To discuss the measurability of $$\pi$$, the following conclusion is helpful(cf. C. Dellacherie & P. Meyer, Probabilities and Potential, volume 29 of North-Holland Mathematics Studies. North-Holland, Amsterdam, 1978. Theorem VI.88B, p.140).

Theorem Let $$X=\{X_t,t\ge0\}$$ be a real valued, càdlàg adapted process, $$X_{0-} =X_0$$, and $$D=\{(\omega,t): X_{t-}(\omega)\ne X_t(\omega)\}$$. Then $$D$$ is a countable union of disjoint graph of stopping times, i.e., $$\begin{equation*} D=\bigcup_{n\ge 1}[\hspace{-1pt}[ T_n]\hspace{-1pt}]. \tag{1} \end{equation*}$$

One fact should be mention is that, the conclusion is no matter the completeness of $$\mathscr{A},(\mathscr{F}_t)_{t\ge 0}$$. Hence, $$T_n$$ is also $$\mathscr{A}$$-measurale.
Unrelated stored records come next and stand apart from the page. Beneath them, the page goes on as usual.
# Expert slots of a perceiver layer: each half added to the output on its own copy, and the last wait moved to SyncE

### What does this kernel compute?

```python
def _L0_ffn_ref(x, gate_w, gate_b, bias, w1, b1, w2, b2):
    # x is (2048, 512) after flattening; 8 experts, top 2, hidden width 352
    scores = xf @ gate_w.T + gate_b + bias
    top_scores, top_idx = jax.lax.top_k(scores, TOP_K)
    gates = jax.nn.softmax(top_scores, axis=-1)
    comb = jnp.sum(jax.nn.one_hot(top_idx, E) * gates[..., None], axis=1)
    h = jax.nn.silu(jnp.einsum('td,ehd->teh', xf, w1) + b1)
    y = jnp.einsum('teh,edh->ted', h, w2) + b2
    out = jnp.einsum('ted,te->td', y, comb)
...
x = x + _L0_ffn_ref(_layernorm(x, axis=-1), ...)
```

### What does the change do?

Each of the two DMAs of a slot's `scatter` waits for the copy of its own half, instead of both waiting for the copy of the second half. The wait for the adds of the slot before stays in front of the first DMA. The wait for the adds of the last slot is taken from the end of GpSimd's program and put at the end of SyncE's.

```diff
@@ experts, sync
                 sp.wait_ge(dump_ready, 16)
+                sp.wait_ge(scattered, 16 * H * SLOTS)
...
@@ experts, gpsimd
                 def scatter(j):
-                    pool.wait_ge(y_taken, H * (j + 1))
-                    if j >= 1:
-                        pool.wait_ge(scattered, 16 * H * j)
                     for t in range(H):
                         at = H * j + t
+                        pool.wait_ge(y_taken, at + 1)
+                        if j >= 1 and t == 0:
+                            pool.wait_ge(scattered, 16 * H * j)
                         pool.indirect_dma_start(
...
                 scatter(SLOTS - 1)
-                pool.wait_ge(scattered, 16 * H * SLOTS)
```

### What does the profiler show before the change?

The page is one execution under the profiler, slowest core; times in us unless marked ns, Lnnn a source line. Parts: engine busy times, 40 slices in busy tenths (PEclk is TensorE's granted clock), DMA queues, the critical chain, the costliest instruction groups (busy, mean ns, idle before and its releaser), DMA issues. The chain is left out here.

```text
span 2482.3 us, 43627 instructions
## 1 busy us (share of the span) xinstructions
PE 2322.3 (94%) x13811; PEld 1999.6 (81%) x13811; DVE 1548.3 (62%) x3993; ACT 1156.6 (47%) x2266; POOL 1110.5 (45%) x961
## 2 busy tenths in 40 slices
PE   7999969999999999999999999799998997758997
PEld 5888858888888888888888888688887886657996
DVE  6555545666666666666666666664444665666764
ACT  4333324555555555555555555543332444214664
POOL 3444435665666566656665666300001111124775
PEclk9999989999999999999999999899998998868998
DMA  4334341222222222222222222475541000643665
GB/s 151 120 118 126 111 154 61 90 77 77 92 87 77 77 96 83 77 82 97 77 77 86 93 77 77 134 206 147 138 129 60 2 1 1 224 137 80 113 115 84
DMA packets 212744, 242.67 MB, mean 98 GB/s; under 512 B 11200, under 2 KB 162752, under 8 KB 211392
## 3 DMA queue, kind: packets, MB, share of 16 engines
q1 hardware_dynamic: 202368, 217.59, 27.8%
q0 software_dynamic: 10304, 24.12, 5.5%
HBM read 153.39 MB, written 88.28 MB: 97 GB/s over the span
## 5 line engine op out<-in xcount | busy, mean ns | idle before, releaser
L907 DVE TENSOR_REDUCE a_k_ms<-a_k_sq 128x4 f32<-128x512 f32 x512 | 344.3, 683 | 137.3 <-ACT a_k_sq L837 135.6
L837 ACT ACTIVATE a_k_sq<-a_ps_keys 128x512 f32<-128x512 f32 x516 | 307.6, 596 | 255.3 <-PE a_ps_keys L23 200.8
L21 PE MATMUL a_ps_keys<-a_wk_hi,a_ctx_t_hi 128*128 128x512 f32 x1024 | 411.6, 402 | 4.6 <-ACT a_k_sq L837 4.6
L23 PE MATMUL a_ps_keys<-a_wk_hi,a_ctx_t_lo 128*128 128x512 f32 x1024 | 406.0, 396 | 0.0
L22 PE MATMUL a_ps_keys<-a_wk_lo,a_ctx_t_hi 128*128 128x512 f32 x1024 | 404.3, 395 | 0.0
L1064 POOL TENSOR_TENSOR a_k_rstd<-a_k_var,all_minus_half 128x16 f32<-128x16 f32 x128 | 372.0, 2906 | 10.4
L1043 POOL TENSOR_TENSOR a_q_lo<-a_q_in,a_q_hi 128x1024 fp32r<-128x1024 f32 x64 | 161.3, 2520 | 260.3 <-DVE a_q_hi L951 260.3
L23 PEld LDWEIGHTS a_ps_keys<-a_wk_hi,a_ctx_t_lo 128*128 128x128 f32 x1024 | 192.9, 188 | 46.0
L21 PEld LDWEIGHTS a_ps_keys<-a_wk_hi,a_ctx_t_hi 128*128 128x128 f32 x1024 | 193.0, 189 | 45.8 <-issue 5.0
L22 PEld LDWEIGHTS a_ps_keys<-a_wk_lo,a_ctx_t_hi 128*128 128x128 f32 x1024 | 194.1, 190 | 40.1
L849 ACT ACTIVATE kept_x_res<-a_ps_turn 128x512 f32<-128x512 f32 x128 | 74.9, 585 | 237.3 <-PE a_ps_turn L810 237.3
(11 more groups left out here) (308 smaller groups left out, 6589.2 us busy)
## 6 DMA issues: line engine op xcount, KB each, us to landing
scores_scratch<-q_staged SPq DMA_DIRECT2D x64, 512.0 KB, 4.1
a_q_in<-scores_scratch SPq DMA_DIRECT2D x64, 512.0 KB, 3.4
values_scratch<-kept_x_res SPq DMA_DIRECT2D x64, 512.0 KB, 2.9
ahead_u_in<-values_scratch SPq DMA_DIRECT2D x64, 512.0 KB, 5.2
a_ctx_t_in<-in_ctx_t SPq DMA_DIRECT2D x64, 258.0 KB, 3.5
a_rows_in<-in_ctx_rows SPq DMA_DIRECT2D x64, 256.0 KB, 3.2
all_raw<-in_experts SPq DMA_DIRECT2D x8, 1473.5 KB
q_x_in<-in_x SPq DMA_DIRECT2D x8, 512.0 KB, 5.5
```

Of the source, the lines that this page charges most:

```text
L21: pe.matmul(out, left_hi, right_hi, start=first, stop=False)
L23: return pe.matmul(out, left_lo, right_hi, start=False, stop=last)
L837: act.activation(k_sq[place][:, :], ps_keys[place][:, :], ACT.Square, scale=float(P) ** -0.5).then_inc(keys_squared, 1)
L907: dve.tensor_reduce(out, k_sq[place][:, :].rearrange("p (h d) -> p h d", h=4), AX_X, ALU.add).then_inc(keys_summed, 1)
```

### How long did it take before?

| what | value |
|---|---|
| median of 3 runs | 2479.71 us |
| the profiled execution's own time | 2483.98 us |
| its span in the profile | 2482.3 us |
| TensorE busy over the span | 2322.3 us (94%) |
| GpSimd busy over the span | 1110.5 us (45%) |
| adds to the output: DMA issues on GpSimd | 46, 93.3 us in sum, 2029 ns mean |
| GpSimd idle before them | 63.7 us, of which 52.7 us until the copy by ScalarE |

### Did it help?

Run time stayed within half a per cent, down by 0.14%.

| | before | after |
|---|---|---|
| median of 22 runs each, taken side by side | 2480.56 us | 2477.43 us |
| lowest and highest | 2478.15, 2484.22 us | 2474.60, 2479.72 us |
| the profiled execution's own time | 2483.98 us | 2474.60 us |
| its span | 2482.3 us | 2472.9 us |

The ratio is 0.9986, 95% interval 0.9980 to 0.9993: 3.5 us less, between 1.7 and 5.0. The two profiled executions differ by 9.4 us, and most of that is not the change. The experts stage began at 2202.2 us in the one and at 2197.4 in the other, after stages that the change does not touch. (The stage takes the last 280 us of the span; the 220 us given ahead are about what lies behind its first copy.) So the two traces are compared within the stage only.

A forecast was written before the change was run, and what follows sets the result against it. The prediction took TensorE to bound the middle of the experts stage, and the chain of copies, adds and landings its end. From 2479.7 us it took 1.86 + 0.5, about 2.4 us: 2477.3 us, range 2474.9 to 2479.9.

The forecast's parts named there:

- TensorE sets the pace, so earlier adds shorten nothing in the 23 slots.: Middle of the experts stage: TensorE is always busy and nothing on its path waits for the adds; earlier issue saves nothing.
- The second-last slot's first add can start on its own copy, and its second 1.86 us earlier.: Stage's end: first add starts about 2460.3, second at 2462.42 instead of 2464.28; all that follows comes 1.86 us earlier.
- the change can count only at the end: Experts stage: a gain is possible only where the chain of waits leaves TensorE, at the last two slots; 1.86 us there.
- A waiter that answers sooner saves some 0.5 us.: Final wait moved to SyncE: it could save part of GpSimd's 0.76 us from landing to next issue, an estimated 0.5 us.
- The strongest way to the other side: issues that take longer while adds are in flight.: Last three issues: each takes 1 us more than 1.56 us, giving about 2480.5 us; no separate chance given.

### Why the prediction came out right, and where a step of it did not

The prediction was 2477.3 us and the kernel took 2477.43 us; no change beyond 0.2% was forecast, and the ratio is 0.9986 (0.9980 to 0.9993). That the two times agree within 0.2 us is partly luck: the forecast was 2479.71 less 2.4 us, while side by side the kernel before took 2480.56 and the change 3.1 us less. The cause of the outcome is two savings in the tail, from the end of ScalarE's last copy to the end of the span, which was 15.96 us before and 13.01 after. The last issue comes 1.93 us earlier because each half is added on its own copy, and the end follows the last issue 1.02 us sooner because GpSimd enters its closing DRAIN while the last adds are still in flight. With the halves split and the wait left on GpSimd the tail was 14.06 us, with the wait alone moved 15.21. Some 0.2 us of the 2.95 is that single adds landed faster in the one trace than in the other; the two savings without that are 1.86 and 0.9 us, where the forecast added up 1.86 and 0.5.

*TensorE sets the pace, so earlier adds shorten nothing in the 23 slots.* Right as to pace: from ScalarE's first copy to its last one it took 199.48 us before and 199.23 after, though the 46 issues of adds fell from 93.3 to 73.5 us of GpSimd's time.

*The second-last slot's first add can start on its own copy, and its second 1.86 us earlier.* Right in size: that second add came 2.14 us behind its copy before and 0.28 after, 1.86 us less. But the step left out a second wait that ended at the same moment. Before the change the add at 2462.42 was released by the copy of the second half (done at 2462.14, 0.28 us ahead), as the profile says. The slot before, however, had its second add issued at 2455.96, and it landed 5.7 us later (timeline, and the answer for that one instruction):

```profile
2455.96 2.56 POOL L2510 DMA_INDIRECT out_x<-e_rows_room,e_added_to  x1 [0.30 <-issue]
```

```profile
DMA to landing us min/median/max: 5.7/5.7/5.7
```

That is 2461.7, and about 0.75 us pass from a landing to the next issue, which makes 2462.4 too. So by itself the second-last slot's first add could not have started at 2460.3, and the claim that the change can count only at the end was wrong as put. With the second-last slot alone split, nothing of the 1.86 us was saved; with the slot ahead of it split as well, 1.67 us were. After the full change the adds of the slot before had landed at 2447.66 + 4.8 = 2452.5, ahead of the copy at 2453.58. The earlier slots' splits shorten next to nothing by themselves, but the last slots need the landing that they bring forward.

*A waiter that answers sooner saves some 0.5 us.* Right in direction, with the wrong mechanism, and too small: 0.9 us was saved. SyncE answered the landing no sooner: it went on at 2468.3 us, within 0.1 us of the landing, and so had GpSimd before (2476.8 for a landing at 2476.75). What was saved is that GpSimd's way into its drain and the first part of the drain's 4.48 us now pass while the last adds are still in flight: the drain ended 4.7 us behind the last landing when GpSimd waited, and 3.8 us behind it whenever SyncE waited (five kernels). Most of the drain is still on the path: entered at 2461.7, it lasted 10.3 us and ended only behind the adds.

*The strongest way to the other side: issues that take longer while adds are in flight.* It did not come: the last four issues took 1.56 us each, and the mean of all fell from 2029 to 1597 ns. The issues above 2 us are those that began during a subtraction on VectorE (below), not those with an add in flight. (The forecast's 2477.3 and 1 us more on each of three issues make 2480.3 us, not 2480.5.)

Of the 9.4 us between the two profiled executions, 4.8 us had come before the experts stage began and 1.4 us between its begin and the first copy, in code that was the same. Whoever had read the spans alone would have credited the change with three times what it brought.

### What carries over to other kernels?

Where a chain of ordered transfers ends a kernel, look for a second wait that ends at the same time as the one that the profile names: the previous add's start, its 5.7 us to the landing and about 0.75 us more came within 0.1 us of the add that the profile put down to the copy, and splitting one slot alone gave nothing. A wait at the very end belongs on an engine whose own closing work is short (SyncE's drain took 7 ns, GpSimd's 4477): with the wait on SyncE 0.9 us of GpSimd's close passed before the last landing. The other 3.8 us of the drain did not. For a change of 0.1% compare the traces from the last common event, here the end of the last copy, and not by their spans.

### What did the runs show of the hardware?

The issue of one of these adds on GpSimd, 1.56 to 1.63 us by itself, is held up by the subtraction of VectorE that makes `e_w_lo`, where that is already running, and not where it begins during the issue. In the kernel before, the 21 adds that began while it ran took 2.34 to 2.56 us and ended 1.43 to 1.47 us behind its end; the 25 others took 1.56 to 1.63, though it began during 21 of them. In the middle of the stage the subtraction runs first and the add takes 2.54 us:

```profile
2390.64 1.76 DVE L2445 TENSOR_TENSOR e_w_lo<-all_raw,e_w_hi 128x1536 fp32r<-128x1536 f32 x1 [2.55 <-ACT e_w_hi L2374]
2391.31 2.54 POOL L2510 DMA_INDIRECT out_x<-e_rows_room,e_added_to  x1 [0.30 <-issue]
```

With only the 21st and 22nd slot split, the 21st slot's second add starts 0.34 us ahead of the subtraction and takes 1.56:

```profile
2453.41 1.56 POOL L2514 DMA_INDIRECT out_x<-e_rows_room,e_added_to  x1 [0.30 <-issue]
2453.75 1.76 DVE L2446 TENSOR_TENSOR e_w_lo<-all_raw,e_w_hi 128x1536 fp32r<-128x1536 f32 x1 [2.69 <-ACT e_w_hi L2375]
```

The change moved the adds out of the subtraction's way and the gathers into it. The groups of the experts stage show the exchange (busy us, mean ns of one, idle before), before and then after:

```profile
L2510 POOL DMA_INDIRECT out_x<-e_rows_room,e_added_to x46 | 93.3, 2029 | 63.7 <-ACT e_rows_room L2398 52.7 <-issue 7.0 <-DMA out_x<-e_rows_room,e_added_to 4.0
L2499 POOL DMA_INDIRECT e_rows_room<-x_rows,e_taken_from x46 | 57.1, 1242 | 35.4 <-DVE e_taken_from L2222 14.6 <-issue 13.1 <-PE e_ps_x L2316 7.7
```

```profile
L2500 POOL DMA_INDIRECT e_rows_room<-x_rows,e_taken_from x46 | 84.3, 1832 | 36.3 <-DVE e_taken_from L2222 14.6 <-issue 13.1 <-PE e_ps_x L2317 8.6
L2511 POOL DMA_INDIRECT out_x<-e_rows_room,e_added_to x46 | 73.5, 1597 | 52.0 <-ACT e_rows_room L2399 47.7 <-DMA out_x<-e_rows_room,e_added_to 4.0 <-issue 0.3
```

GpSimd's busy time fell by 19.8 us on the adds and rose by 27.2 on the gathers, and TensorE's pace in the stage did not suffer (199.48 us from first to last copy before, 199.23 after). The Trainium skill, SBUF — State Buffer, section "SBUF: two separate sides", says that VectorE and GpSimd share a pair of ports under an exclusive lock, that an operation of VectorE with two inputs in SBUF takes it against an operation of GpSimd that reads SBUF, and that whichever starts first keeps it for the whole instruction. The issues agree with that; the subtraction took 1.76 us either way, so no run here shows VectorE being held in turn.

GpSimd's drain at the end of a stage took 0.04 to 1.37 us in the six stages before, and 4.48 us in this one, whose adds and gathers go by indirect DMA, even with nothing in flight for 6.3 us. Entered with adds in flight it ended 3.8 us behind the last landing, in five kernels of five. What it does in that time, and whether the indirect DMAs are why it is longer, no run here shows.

Using (1), rewrite $$\pi$$ as following: \begin{align*} \pi(\omega,B)&= \sum_{s>0}1_{\{\Delta X_s\ne 0\}}(\omega)1_B(s,\Delta X_s(\omega))\\ &=\sum_{n\ge1} 1_B(T_n(\omega), \Delta X_{T_n(\omega)}(\omega) ). \tag{2} \end{align*}

Due to the $$X$$ is càdlàg adapted process, $$X$$ and $$X_-=(X_{t-}, t\ge 0), \Delta X$$ are measurable processes, i.e., $$X$$ and $$X_-, \Delta X$$ are $$\mathscr{A}\otimes\mathscr{B}(\mathbb{R}_+)$$-measurable. Furthermore, $$\Delta X_{T_n(\omega)}(\omega), 1_B(T_n(\omega), \Delta X_{T_n(\omega)}(\omega))$$ and $$\pi(\omega,B)$$, all are $$\mathscr{A}$$-measurable.

(Assuming that the process $$(X_t)$$ is adapted to the filtration $$(\mathcal F_t)$$.)

Because $$X$$ is cadlag, the set $$J_n(\omega):=\{t>0: |\Delta X_t(\omega)|>1/n\}$$ is locally finite for each $$\omega$$ and each $$n\ge 1$$. It can be "exhausted" by a sequence of stopping times $$\{T_{nk}\}_{k=1}^\infty$$ defined by $$T_{n0}:=0$$ and $$T_{n,k+1}:=\inf\{t>T_{nk}: \Delta |X_t|>1/n\},\qquad k=0,1,\ldots.$$ For a Borel set $$B$$, and each $$n$$ and $$k$$, the function $$\pi_{nk}:\omega\mapsto 1_B(T_{nk}(\omega),\Delta X_{T_{nk}}(\omega))1_{\{T_{nk}(\omega)<\infty\}}$$ is $$\mathcal A$$ measurable, hence so is the countable sum $$\pi_n:=\sum_{k\ge 1}\pi_{nk}1_{\{T_{nk}<\infty\}}.$$ Finally, $$\pi_n$$ increases pointwise to $$\pi$$ as $$n\to\infty$$, so $$\pi$$ is also $$\mathcal A$$ measurable.